> _What you need to do_
The reply to the records below should contain exactly the lines from the line with "1. The diff, hunk by hunk." through the line with "- Pool: an extra", and nothing besides.

Stored entries
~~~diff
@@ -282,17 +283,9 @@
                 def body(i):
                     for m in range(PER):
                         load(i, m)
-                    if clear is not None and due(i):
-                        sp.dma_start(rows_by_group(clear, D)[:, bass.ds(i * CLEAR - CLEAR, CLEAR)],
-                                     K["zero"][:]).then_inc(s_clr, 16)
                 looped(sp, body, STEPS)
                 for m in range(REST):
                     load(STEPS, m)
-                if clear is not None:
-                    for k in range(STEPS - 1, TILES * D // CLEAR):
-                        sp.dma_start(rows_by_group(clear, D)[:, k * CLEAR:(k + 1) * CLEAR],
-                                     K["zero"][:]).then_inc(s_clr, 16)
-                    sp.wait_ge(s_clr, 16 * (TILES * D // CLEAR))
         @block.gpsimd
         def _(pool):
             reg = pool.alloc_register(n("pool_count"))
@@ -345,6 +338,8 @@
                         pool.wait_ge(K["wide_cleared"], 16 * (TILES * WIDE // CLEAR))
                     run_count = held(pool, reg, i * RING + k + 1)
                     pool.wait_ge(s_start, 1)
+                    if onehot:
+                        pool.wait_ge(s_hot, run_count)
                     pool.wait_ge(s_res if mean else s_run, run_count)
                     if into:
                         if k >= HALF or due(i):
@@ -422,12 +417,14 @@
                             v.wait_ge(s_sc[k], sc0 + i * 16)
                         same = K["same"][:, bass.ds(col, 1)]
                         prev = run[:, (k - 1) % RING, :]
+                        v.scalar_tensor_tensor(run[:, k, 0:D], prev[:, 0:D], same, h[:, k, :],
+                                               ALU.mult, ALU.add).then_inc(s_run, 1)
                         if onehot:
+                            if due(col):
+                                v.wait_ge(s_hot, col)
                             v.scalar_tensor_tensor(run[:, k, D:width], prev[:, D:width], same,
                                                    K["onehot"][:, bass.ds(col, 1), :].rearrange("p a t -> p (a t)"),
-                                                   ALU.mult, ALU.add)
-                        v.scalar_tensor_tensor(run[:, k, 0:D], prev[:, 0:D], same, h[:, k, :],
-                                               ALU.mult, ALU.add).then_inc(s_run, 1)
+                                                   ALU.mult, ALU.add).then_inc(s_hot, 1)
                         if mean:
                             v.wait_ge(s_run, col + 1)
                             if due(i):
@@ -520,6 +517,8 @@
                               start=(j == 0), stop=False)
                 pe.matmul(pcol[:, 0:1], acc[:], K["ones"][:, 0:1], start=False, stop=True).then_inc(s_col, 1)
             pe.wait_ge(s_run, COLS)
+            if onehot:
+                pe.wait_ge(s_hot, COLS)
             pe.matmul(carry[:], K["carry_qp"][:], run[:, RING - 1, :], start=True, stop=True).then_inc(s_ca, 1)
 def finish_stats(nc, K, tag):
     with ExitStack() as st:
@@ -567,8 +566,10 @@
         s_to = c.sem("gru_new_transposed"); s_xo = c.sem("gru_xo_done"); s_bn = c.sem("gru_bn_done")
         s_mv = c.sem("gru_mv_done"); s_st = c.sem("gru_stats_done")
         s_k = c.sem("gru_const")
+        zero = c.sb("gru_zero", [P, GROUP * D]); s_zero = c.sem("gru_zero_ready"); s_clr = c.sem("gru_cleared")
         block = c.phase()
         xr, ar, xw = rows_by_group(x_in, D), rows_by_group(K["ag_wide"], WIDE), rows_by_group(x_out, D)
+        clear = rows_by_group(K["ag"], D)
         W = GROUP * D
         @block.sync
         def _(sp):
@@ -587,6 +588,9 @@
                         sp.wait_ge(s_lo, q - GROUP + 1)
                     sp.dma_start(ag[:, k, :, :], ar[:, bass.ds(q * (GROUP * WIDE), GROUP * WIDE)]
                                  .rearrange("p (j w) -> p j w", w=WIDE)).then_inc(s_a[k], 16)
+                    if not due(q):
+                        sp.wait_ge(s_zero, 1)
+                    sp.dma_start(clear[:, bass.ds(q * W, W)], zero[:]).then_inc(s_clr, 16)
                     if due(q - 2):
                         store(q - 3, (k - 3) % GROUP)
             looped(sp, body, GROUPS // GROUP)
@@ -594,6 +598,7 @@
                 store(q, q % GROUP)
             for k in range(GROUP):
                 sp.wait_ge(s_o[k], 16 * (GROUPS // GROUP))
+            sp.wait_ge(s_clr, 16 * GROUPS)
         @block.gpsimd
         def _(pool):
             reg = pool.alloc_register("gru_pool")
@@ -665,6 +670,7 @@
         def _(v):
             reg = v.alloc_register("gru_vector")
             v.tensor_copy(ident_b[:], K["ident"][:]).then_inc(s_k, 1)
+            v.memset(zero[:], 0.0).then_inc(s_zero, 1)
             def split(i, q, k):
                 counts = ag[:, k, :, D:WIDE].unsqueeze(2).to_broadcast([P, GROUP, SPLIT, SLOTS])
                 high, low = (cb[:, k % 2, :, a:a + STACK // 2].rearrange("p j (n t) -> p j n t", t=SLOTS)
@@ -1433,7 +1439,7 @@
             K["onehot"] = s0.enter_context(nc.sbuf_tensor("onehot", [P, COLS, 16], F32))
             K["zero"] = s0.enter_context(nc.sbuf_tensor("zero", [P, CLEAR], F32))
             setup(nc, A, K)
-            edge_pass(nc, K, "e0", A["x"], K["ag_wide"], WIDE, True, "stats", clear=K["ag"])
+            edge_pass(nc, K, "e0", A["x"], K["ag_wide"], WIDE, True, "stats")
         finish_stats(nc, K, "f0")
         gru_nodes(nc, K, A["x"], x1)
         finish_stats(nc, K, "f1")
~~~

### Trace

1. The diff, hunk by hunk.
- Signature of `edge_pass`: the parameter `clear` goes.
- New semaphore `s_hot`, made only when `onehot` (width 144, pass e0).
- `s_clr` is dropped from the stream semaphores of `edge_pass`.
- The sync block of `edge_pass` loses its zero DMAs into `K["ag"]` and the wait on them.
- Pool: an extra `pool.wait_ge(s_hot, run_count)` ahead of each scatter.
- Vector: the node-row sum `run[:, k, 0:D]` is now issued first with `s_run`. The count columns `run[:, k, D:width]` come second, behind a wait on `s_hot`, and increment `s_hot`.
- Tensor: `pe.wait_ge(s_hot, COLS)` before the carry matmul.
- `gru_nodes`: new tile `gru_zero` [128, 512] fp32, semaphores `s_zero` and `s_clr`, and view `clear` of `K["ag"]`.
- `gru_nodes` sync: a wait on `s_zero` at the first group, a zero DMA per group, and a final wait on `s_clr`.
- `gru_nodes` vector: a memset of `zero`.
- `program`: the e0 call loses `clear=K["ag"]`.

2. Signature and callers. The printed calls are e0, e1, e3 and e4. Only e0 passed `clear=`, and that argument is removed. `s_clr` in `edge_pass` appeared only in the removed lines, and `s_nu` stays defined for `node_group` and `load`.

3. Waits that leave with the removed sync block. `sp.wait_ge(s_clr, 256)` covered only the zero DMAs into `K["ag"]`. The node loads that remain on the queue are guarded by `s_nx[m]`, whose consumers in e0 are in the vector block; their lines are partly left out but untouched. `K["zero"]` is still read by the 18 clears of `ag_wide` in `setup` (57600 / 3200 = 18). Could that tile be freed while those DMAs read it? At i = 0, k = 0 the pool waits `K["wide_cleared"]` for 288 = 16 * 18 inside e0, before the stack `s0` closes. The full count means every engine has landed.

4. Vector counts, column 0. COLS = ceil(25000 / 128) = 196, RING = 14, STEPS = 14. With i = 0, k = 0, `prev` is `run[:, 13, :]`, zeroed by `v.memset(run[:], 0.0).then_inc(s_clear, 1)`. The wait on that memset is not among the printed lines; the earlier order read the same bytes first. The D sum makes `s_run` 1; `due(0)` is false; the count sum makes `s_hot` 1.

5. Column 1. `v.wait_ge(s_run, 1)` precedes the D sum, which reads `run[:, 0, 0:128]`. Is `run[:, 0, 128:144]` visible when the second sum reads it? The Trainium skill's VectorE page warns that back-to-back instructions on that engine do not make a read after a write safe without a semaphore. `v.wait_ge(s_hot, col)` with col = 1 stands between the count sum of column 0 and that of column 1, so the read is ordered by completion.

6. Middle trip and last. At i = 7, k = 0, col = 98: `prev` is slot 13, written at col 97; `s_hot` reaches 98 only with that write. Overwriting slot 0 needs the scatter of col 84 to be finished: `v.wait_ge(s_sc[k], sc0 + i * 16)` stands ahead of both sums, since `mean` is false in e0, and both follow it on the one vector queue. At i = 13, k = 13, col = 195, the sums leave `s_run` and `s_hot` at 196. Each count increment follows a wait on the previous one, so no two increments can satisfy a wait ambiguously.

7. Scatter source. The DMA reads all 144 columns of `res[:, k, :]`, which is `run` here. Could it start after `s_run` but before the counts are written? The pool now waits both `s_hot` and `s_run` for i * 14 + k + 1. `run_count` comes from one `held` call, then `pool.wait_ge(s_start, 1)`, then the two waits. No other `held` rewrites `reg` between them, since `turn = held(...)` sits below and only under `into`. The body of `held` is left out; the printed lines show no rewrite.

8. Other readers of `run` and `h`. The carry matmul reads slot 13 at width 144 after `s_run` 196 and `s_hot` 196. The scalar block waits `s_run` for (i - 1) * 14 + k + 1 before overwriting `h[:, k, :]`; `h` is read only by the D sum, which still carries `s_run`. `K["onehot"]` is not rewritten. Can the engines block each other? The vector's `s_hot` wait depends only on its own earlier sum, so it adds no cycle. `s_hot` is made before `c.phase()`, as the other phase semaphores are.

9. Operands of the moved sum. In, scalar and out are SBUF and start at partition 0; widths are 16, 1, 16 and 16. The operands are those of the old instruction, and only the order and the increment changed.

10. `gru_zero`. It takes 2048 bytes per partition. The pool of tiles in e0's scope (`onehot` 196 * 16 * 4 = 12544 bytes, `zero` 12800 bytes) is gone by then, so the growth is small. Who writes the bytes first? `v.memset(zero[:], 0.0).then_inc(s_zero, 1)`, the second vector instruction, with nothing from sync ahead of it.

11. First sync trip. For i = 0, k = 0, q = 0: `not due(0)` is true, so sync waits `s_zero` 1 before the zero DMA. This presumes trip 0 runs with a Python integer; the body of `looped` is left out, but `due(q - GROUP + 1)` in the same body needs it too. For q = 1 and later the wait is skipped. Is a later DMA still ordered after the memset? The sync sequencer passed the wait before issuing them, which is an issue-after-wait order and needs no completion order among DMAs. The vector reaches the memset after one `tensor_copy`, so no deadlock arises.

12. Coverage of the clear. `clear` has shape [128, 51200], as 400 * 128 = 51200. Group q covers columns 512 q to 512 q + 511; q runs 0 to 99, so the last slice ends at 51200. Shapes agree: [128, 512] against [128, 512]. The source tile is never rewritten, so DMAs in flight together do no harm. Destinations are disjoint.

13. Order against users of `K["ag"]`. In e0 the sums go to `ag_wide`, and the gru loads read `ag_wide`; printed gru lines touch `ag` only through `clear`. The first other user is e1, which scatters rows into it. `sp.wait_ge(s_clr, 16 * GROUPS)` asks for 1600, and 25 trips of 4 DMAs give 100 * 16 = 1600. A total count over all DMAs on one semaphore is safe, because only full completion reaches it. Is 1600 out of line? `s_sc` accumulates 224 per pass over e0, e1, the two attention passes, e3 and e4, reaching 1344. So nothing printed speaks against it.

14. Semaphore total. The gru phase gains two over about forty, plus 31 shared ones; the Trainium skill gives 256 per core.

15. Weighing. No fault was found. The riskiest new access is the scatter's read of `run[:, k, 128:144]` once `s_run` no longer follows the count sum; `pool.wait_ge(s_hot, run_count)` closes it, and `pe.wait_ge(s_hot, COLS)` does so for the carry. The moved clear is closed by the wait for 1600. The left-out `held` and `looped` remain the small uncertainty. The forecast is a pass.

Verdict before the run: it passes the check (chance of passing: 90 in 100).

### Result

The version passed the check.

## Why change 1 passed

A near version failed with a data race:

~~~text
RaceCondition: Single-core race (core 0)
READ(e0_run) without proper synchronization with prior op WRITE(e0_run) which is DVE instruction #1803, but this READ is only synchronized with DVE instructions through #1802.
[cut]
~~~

> _Reply_
1. The diff, hunk by hunk.
- Signature of `edge_pass`: the parameter `clear` goes.
- New semaphore `s_hot`, made only when `onehot` (width 144, pass e0).
- `s_clr` is dropped from the stream semaphores of `edge_pass`.
- The sync block of `edge_pass` loses its zero DMAs into `K["ag"]` and the wait on them.
- Pool: an extra `pool.wait_ge(s_hot, run_count)` ahead of each scatter.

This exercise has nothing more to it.